Re: How to watch pypi.org

2020-11-01 Thread Jeremy Stanley
On 2020-11-01 20:23:20 +0100 (+0100), Thomas Goirand wrote:
[...]
> However, if I am to put more efforts on stuff like that, my priority
> would be first on getting the reno release notes published in the Debian
> package. I've been thinking about this for a long time, and haven't
> figured out yet what would be the best way, with a reasonable workflow.
> 
> From the Debian perspective, I'd have to:
> - generate the release notes from the last version in Debian Stable, up
> to what's in Sid.

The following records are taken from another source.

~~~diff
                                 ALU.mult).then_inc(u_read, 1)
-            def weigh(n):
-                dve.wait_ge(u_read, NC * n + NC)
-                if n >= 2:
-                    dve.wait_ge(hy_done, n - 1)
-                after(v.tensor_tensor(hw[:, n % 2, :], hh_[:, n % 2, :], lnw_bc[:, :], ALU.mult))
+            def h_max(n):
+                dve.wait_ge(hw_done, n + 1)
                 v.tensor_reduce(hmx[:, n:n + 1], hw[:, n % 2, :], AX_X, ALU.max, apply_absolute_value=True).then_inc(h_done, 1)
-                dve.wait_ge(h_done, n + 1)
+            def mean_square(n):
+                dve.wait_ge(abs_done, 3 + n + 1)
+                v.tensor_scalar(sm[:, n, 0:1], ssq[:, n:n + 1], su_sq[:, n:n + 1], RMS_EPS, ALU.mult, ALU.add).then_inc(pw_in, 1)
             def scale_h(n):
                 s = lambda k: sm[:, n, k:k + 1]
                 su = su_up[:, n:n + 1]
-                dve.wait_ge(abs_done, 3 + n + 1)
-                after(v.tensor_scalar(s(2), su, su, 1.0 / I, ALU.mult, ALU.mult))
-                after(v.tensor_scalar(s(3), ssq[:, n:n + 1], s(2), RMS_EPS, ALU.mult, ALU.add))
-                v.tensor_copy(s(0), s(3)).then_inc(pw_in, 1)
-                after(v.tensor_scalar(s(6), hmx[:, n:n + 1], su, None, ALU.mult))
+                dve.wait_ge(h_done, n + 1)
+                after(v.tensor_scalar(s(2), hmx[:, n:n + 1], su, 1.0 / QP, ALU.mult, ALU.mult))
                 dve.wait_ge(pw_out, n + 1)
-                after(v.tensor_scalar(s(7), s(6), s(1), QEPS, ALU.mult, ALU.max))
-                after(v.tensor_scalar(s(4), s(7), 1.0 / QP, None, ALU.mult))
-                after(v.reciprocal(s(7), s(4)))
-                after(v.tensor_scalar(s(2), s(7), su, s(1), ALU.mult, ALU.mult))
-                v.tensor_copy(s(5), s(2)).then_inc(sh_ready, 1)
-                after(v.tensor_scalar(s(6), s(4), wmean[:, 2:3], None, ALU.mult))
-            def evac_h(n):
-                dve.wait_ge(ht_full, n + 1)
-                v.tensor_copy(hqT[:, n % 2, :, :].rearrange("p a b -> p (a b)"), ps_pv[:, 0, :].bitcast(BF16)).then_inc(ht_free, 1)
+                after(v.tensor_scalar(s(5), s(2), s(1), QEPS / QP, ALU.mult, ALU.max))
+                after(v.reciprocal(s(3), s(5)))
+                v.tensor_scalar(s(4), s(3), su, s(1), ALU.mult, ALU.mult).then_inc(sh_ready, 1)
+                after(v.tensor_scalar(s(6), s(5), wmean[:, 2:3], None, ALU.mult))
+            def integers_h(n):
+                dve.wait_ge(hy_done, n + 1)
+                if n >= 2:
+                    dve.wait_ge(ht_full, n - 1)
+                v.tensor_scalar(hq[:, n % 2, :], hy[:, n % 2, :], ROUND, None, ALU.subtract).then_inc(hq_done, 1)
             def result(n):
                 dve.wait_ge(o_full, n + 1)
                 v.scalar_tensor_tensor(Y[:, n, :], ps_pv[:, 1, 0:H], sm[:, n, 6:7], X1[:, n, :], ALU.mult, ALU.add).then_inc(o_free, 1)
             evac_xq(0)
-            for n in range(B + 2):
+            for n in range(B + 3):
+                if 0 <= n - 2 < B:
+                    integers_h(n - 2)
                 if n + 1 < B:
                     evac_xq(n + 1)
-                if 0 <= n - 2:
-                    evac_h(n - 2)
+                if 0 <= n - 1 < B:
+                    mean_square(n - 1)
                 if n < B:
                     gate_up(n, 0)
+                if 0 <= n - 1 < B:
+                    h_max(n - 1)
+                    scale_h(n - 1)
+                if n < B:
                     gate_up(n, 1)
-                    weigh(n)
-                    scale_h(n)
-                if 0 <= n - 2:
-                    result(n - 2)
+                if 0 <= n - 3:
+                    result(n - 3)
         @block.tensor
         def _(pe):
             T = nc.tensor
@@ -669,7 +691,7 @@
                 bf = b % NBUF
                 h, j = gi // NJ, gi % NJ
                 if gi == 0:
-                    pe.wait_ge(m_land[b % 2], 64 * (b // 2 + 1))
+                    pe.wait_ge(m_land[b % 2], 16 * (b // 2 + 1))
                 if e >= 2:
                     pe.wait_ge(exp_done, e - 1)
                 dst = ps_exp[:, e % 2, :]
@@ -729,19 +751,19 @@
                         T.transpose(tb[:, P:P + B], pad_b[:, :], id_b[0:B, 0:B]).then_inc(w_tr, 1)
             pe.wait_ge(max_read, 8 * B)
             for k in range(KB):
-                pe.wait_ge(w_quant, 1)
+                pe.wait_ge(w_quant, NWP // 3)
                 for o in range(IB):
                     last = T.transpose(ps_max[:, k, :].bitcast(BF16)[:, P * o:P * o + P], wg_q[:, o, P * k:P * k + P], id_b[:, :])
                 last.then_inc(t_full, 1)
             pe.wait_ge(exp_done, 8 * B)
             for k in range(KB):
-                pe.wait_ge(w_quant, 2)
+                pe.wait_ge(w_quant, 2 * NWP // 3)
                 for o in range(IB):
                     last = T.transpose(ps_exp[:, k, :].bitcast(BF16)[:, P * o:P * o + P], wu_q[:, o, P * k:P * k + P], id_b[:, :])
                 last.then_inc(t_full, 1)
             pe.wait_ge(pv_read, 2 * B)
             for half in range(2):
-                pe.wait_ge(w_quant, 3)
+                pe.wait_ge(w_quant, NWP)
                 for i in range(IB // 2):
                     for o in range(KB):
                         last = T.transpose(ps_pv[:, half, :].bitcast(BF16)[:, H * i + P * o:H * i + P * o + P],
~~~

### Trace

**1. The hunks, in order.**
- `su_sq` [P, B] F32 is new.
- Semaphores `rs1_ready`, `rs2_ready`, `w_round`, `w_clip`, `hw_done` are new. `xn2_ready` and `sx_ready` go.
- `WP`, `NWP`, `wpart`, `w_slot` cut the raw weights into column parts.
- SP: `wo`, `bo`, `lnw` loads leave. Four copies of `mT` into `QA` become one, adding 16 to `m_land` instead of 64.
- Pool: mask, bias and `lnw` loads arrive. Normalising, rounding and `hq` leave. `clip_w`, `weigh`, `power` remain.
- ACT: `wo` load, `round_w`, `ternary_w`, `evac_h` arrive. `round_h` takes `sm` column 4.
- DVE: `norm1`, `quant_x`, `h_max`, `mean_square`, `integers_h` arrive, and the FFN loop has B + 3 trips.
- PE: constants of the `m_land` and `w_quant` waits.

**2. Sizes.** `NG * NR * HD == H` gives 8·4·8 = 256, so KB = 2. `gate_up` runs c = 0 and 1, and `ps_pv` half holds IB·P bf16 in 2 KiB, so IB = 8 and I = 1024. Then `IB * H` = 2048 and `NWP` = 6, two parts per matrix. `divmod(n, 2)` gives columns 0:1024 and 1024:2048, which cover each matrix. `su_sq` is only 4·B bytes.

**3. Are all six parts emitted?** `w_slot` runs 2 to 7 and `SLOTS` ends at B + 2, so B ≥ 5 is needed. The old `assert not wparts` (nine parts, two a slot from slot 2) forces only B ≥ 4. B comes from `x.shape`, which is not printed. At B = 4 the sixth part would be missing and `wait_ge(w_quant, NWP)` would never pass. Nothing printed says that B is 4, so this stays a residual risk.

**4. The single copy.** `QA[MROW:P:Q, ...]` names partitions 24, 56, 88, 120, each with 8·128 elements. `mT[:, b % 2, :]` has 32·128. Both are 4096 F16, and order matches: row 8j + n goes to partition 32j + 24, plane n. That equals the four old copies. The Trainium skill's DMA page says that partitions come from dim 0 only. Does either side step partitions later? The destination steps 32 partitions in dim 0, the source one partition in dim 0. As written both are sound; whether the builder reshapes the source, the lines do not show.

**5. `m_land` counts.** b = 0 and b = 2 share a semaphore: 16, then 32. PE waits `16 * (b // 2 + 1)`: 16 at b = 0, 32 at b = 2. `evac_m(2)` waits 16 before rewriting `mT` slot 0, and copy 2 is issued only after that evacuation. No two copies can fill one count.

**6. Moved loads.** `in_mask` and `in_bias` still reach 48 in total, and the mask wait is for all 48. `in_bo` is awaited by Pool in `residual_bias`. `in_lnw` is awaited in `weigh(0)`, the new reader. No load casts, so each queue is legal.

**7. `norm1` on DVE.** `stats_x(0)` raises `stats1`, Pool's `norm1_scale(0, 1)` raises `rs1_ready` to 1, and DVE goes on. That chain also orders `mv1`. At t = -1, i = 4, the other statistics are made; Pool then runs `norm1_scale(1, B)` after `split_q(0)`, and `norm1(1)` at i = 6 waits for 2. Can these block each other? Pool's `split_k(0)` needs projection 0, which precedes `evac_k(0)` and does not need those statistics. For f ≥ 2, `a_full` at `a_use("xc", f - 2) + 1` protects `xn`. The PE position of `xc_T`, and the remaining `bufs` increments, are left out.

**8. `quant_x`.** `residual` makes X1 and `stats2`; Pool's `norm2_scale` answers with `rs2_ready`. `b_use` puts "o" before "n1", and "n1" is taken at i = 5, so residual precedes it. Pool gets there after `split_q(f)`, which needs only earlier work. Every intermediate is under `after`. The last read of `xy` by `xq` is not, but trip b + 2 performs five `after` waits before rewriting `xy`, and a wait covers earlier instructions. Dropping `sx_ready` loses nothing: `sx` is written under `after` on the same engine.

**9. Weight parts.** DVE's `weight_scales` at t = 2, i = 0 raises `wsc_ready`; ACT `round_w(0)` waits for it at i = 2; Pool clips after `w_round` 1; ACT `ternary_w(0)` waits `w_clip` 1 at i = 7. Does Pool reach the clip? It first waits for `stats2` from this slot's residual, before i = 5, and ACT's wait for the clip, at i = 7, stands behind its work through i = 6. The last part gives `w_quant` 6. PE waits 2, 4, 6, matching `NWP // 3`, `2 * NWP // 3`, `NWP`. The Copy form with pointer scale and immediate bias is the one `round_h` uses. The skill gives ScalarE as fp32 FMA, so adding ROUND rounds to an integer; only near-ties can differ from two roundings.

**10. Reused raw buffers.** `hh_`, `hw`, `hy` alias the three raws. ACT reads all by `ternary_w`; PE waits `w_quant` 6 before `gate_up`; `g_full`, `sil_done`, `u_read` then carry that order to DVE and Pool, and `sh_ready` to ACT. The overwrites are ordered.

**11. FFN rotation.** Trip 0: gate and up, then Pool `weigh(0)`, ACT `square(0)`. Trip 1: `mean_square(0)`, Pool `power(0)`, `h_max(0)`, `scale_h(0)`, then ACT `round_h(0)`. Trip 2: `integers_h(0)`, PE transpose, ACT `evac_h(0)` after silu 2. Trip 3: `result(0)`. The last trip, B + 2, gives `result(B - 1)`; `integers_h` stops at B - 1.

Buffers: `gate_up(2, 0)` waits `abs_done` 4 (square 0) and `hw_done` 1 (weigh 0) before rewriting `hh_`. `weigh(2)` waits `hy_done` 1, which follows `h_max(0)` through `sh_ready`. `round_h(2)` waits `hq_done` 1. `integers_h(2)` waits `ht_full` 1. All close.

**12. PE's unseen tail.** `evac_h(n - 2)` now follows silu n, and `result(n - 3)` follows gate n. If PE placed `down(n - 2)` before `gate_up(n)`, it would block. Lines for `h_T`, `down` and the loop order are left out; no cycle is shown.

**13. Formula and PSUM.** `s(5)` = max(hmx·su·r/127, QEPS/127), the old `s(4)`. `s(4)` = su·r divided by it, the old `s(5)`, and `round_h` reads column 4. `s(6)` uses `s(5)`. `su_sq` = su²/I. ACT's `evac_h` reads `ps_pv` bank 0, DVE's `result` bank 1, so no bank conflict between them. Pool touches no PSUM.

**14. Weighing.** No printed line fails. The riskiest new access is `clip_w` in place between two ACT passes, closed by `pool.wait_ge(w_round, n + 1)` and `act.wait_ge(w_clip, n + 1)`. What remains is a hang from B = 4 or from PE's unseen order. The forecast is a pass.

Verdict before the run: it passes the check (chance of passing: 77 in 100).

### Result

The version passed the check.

For example, I would include all the OpenStack release
> notes for Stein, Train, Ussuri and Victoria in all packages uploaded for
> Debian Bullseye, as this would concern anyone upgrading from Buster.

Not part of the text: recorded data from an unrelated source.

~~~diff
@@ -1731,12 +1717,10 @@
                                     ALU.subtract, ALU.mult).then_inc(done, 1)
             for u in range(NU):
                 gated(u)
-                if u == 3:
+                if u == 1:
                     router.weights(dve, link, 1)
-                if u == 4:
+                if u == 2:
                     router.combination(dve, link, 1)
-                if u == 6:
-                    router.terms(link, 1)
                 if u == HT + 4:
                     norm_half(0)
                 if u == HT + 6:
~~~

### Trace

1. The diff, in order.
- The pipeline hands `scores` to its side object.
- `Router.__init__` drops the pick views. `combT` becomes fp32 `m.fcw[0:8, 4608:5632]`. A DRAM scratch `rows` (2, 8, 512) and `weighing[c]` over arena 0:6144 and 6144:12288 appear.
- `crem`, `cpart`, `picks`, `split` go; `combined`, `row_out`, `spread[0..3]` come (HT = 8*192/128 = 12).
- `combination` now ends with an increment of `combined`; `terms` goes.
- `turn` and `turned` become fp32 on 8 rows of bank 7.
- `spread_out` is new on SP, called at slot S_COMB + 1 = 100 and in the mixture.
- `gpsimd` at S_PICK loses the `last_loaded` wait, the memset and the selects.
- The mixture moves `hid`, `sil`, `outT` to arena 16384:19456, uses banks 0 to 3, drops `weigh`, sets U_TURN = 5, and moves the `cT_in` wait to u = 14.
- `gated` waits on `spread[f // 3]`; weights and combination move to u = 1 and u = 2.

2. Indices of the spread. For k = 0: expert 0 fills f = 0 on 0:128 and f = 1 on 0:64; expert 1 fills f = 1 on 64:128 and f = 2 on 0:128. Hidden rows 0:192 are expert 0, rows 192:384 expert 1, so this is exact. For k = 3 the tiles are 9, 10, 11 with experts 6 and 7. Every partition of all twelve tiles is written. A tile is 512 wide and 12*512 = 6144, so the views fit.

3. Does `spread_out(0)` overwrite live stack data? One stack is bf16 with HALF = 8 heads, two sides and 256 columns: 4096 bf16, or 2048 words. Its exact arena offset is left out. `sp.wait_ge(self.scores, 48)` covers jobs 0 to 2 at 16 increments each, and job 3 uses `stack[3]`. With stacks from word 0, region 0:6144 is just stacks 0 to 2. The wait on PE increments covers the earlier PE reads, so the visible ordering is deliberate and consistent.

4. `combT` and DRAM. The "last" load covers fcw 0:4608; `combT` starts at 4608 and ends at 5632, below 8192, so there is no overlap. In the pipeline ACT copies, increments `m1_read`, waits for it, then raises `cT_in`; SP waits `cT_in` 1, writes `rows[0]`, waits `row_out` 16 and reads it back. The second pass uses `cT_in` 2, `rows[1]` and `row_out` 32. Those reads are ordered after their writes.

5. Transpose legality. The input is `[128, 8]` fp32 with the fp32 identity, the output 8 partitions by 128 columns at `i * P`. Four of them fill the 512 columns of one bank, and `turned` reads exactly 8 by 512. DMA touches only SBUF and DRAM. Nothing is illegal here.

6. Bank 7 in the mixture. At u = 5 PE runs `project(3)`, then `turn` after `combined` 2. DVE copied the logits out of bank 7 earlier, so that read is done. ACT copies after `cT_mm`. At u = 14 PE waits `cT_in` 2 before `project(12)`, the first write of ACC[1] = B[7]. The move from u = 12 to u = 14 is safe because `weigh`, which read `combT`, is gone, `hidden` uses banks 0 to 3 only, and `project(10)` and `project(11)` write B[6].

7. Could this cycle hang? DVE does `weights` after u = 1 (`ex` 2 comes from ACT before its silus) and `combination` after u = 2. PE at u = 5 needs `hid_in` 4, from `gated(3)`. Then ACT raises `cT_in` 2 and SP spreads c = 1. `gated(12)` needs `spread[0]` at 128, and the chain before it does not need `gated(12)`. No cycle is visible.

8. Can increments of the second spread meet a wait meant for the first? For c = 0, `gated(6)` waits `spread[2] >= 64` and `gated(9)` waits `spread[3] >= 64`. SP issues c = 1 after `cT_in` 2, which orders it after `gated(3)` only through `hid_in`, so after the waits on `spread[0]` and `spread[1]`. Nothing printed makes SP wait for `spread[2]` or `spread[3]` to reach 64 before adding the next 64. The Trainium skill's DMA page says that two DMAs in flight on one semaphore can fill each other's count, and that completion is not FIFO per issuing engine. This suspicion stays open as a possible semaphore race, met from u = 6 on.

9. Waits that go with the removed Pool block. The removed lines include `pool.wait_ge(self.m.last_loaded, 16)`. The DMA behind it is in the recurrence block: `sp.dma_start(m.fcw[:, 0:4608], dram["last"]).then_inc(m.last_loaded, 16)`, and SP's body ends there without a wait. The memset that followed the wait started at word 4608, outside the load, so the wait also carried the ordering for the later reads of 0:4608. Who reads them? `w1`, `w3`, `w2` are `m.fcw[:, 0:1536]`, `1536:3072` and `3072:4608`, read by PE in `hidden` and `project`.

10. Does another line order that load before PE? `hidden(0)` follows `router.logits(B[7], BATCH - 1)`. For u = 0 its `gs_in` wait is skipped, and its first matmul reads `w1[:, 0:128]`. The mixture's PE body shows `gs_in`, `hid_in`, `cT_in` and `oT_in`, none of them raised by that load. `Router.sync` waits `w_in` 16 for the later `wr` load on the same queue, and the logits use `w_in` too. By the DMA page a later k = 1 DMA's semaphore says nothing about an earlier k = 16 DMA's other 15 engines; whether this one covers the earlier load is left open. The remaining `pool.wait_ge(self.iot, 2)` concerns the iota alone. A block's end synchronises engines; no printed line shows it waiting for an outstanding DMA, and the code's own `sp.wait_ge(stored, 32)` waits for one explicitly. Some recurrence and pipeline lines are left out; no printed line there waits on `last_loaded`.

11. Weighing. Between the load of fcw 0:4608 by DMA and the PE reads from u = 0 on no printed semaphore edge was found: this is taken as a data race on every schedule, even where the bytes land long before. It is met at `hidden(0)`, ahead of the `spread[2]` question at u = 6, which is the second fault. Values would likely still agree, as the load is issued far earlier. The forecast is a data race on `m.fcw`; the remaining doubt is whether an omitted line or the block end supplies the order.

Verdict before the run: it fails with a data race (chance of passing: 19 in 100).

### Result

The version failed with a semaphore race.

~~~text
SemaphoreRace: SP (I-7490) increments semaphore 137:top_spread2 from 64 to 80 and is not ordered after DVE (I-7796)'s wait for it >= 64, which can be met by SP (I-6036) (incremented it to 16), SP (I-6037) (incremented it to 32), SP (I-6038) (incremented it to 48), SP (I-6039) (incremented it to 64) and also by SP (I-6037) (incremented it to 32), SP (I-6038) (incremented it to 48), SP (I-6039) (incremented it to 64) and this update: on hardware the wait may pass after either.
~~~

> - make it so that release notes would be generated from Git, and maybe
> stored in a debian/release-notes folder, so that it wouldn't generate a
> diff with the original upstream tag.
> 
> The drawback would be that, on each upload of a new Debian revision, the
> debian.tar.xz will contain the release notes, which could be of
> significant size (especially if they include static objects like CSS,
> JS, and all what makes a theme).
> 
> If you have any other suggestion concerning how to handle these release
> notes, please let me know.

It's likely I'm missing some subtle reason for the complexities you
outline above, but if you install python3-reno and then run `reno
report` in the upstream Git repository for any project with a
releasenotes tree (or pass the path to said Git repository in the
command line) it will generate a reStructuredText compilation of the
release notes contained therein. Very lightweight, no need for extra
files or anything. I'd think you could just dump that output into a
NEWS file or similar at binary package build time. This is basically
the same thing reno's Sphinx extension does under the covers.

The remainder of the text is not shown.